▶ ACTIVITY:
Would you print the entire listing exactly, leaving nothing out?
—————
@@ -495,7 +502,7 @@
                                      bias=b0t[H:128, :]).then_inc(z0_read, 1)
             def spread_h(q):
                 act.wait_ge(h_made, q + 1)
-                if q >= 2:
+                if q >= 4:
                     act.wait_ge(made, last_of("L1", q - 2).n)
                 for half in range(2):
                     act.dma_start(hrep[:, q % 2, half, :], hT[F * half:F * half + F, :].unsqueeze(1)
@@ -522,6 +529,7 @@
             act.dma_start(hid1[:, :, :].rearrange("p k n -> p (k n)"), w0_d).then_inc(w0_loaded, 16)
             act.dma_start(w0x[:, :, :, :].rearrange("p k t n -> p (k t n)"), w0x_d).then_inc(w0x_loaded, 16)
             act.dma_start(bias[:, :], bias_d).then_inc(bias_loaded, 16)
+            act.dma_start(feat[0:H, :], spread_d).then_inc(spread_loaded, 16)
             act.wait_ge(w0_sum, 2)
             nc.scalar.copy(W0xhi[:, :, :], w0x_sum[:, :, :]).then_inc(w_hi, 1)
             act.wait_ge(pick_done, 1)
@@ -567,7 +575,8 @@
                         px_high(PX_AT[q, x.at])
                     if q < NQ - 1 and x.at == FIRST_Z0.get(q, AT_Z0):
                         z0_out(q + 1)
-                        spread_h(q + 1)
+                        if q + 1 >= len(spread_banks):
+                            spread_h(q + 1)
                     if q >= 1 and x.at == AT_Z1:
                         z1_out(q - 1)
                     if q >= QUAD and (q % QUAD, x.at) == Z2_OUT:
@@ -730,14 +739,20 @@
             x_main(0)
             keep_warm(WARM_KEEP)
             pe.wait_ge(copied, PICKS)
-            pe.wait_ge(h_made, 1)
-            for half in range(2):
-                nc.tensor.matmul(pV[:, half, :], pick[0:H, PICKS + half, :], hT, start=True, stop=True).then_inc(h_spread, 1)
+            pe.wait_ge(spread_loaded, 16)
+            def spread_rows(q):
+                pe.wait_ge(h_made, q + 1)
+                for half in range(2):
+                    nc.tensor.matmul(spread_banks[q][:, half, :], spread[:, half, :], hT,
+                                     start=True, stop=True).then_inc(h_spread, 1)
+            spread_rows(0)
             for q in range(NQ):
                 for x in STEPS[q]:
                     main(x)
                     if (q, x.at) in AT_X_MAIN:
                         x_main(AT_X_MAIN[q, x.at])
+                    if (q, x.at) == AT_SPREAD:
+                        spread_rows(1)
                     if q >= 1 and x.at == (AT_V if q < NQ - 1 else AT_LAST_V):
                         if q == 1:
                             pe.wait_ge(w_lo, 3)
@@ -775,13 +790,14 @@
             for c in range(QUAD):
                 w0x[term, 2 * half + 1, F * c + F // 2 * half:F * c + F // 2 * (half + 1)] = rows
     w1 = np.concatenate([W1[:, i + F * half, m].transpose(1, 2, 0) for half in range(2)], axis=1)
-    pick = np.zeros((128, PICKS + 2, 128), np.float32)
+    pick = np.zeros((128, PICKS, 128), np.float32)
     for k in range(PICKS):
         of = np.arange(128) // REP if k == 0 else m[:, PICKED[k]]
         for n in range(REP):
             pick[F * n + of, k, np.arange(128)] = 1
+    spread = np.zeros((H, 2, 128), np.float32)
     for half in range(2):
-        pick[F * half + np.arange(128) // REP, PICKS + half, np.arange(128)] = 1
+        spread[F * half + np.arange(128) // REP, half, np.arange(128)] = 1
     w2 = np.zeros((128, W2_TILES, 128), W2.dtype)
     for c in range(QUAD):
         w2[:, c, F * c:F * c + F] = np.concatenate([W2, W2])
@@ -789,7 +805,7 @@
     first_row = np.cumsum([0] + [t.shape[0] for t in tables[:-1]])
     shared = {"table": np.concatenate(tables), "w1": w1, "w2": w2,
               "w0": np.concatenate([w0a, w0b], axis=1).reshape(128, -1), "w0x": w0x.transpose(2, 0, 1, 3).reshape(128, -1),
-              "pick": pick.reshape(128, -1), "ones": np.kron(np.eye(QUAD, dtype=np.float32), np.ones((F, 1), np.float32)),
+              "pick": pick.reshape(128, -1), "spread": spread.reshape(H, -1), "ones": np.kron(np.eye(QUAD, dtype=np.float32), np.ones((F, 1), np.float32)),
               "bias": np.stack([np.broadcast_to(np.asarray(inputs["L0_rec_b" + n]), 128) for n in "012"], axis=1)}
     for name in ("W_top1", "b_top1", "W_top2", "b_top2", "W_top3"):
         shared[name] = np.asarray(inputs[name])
—————
▶ COMPLETED TASK:
@@ -495,7 +502,7 @@
                                      bias=b0t[H:128, :]).then_inc(z0_read, 1)
             def spread_h(q):
                 act.wait_ge(h_made, q + 1)
-                if q >= 2:
+                if q >= 4:
                     act.wait_ge(made, last_of("L1", q - 2).n)
                 for half in range(2):
                     act.dma_start(hrep[:, q % 2, half, :], hT[F * half:F * half + F, :].unsqueeze(1)
@@ -522,6 +529,7 @@
             act.dma_start(hid1[:, :, :].rearrange("p k n -> p (k n)"), w0_d).then_inc(w0_loaded, 16)
             act.dma_start(w0x[:, :, :, :].rearrange("p k t n -> p (k t n)"), w0x_d).then_inc(w0x_loaded, 16)
             act.dma_start(bias[:, :], bias_d).then_inc(bias_loaded, 16)
+            act.dma_start(feat[0:H, :], spread_d).then_inc(spread_loaded, 16)
             act.wait_ge(w0_sum, 2)
             nc.scalar.copy(W0xhi[:, :, :], w0x_sum[:, :, :]).then_inc(w_hi, 1)
             act.wait_ge(pick_done, 1)
@@ -567,7 +575,8 @@
                         px_high(PX_AT[q, x.at])
                     if q < NQ - 1 and x.at == FIRST_Z0.get(q, AT_Z0):
                         z0_out(q + 1)
-                        spread_h(q + 1)
+                        if q + 1 >= len(spread_banks):
+                            spread_h(q + 1)
                     if q >= 1 and x.at == AT_Z1:
                         z1_out(q - 1)
                     if q >= QUAD and (q % QUAD, x.at) == Z2_OUT:
@@ -730,14 +739,20 @@
             x_main(0)
             keep_warm(WARM_KEEP)
             pe.wait_ge(copied, PICKS)
-            pe.wait_ge(h_made, 1)
-            for half in range(2):
-                nc.tensor.matmul(pV[:, half, :], pick[0:H, PICKS + half, :], hT, start=True, stop=True).then_inc(h_spread, 1)
+            pe.wait_ge(spread_loaded, 16)
+            def spread_rows(q):
+                pe.wait_ge(h_made, q + 1)
+                for half in range(2):
+                    nc.tensor.matmul(spread_banks[q][:, half, :], spread[:, half, :], hT,
+                                     start=True, stop=True).then_inc(h_spread, 1)
+            spread_rows(0)
             for q in range(NQ):
                 for x in STEPS[q]:
                     main(x)
                     if (q, x.at) in AT_X_MAIN:
                         x_main(AT_X_MAIN[q, x.at])
+                    if (q, x.at) == AT_SPREAD:
+                        spread_rows(1)
                     if q >= 1 and x.at == (AT_V if q < NQ - 1 else AT_LAST_V):
                         if q == 1:
                             pe.wait_ge(w_lo, 3)
@@ -775,13 +790,14 @@
             for c in range(QUAD):
                 w0x[term, 2 * half + 1, F * c + F // 2 * half:F * c + F // 2 * (half + 1)] = rows
     w1 = np.concatenate([W1[:, i + F * half, m].transpose(1, 2, 0) for half in range(2)], axis=1)
-    pick = np.zeros((128, PICKS + 2, 128), np.float32)
+    pick = np.zeros((128, PICKS, 128), np.float32)
     for k in range(PICKS):
         of = np.arange(128) // REP if k == 0 else m[:, PICKED[k]]
         for n in range(REP):
             pick[F * n + of, k, np.arange(128)] = 1
+    spread = np.zeros((H, 2, 128), np.float32)
     for half in range(2):
-        pick[F * half + np.arange(128) // REP, PICKS + half, np.arange(128)] = 1
+        spread[F * half + np.arange(128) // REP, half, np.arange(128)] = 1
     w2 = np.zeros((128, W2_TILES, 128), W2.dtype)
     for c in range(QUAD):
         w2[:, c, F * c:F * c + F] = np.concatenate([W2, W2])
@@ -789,7 +805,7 @@
     first_row = np.cumsum([0] + [t.shape[0] for t in tables[:-1]])
     shared = {"table": np.concatenate(tables), "w1": w1, "w2": w2,
               "w0": np.concatenate([w0a, w0b], axis=1).reshape(128, -1), "w0x": w0x.transpose(2, 0, 1, 3).reshape(128, -1),
-              "pick": pick.reshape(128, -1), "ones": np.kron(np.eye(QUAD, dtype=np.float32), np.ones((F, 1), np.float32)),
+              "pick": pick.reshape(128, -1), "spread": spread.reshape(H, -1), "ones": np.kron(np.eye(QUAD, dtype=np.float32), np.ones((F, 1), np.float32)),
               "bias": np.stack([np.broadcast_to(np.asarray(inputs["L0_rec_b" + n]), 128) for n in "012"], axis=1)}
     for name in ("W_top1", "b_top1", "W_top2", "b_top2", "W_top3"):
         shared[name] = np.asarray(inputs[name])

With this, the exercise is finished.